*
Прошка Архипов, у которого я спрятался, жил на Котовке. Так называлась часть Знаменки, расположенная между овражками. За правым овражком тянулись приземистые хаты Княжой, за левым — Новоселовки. Карловка также входила в Знаменку, хотя и располагалась особняком. Это был тридцатидворовый хутор, выросший на помещичьей земле. Хутору дали имя Карла Маркса. Но на той же мирской сходке название это неожиданно переиначилось. Сразу после голосования наш сосед Иван Иванович, а по-уличному дед Редька, хихикнул в кулак и сказал:
— Вопчем, Карловка!..
С тех пор хутор стали звать Карловкой, а хуторян — карловцами. Вначале многим это не нравилось. Особенно возмущались девчата. А моя сестра Нюрка даже не один раз ревела. Но мало-помалу к названию этому привыкли. А девчата, опять-таки неизвестно почему, уже гордились, когда их величали карловскими.
Спали мы в архиповском сарае на соломе, крепко обнявшись от весеннего холода. На рассвете Прошка куда-то исчез. А я, продрав глаза, продолжал нежиться. Сквозь плетневую стену уже пробивалось солнце. В Княжой, где стояла церковь, бойко трезвонили колокола. Теперь трезвон пасхальный целых три дня будет разливаться вокруг. Я прислушивался и, сам того не замечая, шевелил пальцами, точно дергал за веревочки колоколов. Кто теперь там, на колокольне, упражняется? Петька Душин, фармазон и задавака? Или Васька Колупаев, забияка и горлопан? И до чего ж бездарно барабанил он, этот звонарь!

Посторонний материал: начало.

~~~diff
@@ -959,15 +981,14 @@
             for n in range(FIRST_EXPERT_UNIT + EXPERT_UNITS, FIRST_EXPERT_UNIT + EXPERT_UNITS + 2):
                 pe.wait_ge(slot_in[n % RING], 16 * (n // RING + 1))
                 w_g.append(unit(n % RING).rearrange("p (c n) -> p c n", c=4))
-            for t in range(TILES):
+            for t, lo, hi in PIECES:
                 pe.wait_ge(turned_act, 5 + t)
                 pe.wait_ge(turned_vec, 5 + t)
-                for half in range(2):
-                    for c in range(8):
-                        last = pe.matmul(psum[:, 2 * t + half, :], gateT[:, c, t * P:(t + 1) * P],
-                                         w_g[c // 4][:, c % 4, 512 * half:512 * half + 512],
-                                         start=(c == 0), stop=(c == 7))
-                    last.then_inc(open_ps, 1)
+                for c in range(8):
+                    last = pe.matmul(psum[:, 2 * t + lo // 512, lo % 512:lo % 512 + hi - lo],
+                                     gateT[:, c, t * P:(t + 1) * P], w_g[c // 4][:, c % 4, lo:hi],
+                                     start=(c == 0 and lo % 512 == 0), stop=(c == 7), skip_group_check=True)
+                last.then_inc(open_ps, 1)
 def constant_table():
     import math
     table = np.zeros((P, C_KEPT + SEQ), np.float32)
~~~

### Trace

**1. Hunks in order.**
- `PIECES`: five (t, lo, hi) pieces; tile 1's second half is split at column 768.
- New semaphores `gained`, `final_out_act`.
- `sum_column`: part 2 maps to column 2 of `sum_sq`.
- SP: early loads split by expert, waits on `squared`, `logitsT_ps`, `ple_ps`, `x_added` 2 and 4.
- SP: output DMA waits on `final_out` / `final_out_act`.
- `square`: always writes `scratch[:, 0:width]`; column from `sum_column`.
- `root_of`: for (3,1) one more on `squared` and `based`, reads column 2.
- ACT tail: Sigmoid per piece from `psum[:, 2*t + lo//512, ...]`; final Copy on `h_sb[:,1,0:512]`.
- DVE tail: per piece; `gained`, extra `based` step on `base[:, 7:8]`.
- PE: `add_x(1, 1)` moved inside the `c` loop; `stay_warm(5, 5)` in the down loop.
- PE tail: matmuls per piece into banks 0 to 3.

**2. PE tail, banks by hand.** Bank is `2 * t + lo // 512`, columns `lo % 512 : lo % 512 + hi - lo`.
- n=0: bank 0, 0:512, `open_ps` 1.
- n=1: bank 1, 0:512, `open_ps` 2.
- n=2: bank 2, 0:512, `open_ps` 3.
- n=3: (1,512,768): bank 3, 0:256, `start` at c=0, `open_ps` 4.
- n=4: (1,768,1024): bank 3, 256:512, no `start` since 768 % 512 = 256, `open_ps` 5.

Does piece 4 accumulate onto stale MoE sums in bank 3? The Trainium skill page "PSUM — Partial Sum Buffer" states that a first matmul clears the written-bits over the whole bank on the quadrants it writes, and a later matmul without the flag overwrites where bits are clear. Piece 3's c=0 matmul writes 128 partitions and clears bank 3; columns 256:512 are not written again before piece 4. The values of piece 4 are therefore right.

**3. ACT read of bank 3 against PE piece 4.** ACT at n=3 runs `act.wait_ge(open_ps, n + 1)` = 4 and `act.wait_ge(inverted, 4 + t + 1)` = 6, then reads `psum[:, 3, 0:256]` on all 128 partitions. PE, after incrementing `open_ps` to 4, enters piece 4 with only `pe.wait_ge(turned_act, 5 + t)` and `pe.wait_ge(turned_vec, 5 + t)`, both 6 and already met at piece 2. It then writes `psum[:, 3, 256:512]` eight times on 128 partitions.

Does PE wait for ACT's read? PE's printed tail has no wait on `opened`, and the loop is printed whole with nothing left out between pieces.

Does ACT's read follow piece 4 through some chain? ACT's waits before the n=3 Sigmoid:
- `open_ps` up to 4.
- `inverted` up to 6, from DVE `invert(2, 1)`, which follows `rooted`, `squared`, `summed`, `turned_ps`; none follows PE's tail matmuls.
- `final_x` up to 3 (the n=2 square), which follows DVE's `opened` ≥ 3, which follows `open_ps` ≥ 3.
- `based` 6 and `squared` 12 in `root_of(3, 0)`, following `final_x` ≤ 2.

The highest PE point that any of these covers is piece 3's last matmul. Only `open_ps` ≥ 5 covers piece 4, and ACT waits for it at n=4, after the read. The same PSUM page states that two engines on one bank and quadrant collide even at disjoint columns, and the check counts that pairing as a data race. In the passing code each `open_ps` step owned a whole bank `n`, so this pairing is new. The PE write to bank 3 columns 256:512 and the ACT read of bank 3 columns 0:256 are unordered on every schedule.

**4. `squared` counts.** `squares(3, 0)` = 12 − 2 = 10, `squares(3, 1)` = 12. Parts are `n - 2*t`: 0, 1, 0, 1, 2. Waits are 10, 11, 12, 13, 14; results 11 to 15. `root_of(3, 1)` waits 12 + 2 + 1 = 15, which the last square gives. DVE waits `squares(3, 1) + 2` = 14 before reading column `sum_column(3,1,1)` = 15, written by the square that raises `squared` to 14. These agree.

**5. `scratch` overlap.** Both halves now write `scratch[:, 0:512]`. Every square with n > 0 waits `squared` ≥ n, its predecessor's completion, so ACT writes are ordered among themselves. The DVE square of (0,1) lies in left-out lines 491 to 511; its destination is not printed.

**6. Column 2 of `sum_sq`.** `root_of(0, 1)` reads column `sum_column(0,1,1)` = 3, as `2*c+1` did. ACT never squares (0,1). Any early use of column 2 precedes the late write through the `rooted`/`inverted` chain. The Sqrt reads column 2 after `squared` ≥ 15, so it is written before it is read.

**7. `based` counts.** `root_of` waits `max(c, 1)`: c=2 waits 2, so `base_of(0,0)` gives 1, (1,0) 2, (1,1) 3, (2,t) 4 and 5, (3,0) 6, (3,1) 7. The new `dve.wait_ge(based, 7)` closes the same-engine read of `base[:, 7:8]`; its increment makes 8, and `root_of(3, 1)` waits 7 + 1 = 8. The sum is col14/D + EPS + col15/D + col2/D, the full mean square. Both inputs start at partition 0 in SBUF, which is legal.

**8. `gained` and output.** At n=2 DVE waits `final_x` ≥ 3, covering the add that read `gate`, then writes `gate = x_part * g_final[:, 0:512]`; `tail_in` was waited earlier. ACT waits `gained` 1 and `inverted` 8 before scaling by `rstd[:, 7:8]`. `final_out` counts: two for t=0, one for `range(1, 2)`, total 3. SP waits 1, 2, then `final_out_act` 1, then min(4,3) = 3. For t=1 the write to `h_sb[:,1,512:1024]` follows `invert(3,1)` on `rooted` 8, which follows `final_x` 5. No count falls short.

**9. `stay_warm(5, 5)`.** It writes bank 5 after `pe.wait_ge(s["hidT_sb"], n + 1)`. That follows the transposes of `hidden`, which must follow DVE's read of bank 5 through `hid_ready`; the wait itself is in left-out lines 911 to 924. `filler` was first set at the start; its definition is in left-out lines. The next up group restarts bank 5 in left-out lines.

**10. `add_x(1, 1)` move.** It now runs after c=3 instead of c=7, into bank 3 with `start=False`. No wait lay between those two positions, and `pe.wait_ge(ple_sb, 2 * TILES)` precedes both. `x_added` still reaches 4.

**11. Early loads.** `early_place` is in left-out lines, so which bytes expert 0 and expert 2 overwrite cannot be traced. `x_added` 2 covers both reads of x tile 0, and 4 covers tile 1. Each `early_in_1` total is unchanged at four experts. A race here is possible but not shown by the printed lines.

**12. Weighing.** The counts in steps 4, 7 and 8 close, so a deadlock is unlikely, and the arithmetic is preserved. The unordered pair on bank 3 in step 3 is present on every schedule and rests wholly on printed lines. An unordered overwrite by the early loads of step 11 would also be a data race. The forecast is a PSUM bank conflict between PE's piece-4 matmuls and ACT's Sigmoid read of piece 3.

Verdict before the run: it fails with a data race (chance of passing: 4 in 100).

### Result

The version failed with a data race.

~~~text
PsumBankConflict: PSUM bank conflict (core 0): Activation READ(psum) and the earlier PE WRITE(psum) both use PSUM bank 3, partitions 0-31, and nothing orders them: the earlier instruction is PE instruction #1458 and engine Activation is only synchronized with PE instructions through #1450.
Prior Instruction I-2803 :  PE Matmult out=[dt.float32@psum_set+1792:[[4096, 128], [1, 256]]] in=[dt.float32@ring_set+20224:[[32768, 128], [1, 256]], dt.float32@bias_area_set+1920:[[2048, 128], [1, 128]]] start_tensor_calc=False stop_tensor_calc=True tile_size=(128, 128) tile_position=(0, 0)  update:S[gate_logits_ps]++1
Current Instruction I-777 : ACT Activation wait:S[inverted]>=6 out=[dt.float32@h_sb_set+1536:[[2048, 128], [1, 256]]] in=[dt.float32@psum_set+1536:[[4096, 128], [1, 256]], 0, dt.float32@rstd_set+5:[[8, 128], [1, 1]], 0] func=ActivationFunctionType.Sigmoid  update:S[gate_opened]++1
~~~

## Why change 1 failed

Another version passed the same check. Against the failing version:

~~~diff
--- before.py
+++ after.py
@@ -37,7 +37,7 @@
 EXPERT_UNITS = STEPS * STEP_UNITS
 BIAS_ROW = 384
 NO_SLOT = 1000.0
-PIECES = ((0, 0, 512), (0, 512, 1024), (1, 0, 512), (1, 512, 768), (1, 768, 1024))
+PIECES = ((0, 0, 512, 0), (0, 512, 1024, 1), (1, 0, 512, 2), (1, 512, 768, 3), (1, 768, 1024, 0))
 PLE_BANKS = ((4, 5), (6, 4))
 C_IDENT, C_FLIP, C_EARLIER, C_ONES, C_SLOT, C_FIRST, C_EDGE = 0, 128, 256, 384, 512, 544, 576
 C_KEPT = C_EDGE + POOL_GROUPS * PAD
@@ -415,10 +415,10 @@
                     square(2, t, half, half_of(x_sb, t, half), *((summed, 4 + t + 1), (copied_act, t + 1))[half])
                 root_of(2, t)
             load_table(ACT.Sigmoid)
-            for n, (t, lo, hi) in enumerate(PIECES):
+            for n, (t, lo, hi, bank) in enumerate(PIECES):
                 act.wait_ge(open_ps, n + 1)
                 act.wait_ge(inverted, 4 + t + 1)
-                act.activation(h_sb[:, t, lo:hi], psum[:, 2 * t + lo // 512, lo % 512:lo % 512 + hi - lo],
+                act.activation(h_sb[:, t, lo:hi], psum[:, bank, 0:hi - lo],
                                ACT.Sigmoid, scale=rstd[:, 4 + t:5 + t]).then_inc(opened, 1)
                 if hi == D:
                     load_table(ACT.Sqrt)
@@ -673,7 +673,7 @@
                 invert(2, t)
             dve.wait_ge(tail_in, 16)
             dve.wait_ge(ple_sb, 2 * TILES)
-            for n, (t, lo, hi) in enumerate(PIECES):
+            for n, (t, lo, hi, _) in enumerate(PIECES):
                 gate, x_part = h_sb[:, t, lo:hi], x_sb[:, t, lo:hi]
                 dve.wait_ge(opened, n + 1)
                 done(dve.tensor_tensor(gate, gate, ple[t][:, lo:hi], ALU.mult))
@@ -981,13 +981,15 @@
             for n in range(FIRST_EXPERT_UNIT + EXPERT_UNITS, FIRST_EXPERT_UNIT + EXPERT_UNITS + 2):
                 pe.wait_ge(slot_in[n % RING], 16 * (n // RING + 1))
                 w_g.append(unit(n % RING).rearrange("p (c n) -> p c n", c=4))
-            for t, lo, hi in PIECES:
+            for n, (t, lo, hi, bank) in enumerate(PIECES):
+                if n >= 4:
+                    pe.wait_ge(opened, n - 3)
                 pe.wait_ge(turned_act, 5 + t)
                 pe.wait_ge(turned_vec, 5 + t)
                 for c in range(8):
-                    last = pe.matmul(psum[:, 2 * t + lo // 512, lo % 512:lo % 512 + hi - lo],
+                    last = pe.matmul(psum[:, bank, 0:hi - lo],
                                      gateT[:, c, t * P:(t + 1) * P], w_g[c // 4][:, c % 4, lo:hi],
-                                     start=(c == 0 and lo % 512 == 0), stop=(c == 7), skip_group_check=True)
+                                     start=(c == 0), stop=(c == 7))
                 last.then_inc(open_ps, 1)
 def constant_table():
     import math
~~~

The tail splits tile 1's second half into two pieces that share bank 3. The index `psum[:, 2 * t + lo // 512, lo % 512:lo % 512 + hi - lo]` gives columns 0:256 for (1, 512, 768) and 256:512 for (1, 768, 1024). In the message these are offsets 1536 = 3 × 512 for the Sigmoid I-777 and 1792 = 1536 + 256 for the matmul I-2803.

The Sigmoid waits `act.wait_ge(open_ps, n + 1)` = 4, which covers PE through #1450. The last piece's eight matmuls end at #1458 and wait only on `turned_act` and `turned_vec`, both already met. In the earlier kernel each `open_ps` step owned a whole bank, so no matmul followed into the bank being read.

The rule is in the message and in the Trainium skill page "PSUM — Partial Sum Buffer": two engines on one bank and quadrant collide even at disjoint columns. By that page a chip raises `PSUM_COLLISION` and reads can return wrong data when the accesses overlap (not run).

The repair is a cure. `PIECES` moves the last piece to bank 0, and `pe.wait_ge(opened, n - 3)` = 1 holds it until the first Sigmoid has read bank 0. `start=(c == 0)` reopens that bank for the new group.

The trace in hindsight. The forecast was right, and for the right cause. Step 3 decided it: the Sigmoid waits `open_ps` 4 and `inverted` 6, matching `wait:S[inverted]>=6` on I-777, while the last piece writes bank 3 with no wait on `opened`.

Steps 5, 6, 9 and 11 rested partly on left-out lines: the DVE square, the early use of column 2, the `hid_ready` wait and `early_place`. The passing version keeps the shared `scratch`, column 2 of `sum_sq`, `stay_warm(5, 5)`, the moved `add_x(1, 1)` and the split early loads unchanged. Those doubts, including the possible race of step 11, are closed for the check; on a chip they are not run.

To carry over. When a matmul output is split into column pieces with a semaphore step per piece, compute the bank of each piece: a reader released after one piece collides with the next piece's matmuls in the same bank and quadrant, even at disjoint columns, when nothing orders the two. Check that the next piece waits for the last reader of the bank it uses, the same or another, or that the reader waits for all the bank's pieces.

Сбросить бы его с колокольни за такую чертопляску.
Когда мне надоело лежать, я сполз с соломы и припал глазами к щели в плетне. Сарай выходил на огород. За огородом росли корявые вербы. На них еще не было листьев: пасха выдалась ранней. Но деревья все же скрывали речку Потудань. Быстрая и светлая, она течет и на Карловке. И вся Знаменка расположена в плоскодонной балке на берегах этого неприхотливого донского притока.
До боли захотелось домой. Перед глазами встали мать, отчим, Нюрка, Денис. Что-то они теперь делают? И думают ли обо мне? И что бы сказали, если бы вернулся? Обрадовались бы или не приняли? Семь дней! Таково постановление ячейки. И все эти дни я должен скрываться. Стало до нестерпимости обидно.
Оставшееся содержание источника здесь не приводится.